2006-03-24 Thread Jeff Dike
On Sat, Mar 25, 2006 at 12:28:09AM +0100, Blaisorblade wrote:
> BUT, this context switch at the thread born is special: the thread being 
> switched away switches to a new thread not in the body of the new thread's 
> call to switch_to_skas->switch_threads(), but in the body of thread_wait()! 
> At that point, we lose the call to arch_switch_to_skas()!
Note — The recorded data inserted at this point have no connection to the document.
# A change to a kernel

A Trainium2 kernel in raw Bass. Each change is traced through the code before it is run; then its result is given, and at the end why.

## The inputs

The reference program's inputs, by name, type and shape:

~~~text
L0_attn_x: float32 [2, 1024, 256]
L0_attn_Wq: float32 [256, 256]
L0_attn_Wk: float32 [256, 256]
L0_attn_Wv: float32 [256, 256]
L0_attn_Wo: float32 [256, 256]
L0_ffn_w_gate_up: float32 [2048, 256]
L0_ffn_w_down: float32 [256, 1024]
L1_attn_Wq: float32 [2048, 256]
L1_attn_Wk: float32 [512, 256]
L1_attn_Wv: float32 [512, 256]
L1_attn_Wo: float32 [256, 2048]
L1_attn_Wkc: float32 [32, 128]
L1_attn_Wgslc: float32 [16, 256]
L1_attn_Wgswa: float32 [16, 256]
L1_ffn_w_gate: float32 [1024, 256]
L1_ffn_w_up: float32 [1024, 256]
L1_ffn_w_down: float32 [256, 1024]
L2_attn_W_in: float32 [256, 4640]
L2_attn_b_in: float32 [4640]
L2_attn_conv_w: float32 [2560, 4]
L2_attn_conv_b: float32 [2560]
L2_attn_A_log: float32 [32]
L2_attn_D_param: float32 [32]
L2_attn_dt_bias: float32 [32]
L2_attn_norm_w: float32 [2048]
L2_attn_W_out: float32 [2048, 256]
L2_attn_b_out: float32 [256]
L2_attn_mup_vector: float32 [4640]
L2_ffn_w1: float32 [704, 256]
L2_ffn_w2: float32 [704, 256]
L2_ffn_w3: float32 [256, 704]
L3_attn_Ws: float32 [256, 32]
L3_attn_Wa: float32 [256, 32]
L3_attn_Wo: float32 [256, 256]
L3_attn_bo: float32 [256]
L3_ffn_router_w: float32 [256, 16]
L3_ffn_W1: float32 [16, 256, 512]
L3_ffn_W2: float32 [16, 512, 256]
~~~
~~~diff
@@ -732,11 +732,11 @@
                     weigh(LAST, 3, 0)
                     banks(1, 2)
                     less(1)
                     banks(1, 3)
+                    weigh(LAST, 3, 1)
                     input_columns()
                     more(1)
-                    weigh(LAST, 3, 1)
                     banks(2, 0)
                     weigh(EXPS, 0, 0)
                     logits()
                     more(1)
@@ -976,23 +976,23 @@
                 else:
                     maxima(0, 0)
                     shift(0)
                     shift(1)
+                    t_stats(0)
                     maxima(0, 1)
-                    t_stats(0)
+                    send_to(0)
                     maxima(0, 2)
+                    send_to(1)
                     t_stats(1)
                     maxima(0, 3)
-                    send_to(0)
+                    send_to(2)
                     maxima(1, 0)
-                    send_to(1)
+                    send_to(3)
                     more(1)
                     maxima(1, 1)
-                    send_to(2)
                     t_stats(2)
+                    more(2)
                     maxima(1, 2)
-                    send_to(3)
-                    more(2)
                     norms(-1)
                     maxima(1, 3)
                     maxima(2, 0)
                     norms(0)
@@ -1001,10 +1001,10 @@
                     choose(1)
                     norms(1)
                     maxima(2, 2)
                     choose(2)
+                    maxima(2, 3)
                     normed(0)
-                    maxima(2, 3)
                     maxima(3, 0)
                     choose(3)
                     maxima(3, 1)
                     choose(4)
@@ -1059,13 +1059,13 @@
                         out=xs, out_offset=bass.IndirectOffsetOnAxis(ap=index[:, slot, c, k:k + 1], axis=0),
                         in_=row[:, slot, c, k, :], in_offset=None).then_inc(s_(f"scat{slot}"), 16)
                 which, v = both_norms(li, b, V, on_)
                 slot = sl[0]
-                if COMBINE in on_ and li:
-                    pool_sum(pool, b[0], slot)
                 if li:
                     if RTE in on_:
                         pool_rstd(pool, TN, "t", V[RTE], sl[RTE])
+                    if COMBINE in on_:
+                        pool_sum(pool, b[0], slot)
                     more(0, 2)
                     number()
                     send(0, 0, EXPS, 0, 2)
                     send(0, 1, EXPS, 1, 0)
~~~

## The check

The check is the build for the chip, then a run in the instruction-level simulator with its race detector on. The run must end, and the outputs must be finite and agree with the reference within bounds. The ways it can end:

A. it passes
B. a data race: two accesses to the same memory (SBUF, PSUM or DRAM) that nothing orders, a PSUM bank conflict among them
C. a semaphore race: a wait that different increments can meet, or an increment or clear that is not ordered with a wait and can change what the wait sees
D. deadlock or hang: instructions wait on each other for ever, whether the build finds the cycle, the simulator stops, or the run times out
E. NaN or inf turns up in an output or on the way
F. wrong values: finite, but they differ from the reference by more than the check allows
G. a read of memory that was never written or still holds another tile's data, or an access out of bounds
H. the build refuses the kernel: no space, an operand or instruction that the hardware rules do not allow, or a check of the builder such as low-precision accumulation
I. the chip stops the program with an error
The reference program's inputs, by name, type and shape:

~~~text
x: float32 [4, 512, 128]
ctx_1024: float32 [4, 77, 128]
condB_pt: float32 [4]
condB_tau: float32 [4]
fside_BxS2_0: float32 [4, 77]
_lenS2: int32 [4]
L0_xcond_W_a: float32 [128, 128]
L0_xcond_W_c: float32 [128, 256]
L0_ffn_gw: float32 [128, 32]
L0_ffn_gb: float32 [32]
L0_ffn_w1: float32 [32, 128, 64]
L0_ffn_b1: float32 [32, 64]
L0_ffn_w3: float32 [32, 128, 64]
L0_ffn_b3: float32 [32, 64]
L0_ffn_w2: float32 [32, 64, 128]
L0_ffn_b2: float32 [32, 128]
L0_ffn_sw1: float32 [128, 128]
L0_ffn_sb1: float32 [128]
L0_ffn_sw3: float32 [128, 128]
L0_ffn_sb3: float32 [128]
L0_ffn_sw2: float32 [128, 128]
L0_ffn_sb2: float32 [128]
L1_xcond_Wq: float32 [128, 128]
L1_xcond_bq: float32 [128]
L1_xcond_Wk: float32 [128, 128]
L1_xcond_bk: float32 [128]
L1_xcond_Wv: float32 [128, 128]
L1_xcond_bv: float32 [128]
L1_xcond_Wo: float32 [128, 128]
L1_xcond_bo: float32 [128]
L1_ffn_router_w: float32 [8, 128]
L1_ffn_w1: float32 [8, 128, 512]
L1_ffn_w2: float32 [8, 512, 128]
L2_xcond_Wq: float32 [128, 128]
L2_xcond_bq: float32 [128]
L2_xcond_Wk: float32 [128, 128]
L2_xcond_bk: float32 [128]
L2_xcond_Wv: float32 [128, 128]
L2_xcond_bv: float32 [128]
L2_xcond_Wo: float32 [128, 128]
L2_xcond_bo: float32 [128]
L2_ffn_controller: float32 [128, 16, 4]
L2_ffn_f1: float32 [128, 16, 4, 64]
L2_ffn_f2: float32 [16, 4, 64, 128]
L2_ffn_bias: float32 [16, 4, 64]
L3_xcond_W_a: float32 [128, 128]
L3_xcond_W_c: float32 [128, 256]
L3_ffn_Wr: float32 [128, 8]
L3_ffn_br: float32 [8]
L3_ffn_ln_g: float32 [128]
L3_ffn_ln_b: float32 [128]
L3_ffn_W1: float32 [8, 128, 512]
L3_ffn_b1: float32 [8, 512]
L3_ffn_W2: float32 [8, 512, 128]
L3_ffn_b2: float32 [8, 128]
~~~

Yuck yuck yuck.  Nice spotting.

There's an obvious one-line fix for this, but I wonder if we ought to
try some restructuring to avoid this sort of thing in the future.

> Questions and notes:
> 
> *) Why does arch/um/os-Linux/skas/process.c has still one siglongjmp() call 
> and sigjmp_buf vars, and that has no comments?

I'm tempted to say that I just missed the call somehow.  I see no
reason for that to be different, especially since it's preceded by a
UML_SIGSETJMP.  As for the sigjmp_buf variables, I don't get your
point.  Those haven't changed.

> *) Also, why thread_wait and thread_switch are almost identical, yet they're 
> two different functions?

switch_threads?  In order to merge them, you'd have to pass in the 1
and the INIT_JMP_REMOVE_SIGSTACK, which I have conceptual problems
with.  First, that makes the callers know things that they probably
shouldn't.  Second, the 1 and the INIT_JMP_REMOVE_SIGSTACK have
completely different meanings.  One is a message to the initial thread
that it has to do something.  The 1 is a message to setjmp that is has
been longjmp-ed to.

> *) Btw, the naming sucks - if I find better names for new_thread, 
> new_thread_proc and such, would they be accepted?

Sure, good names are always appreciated.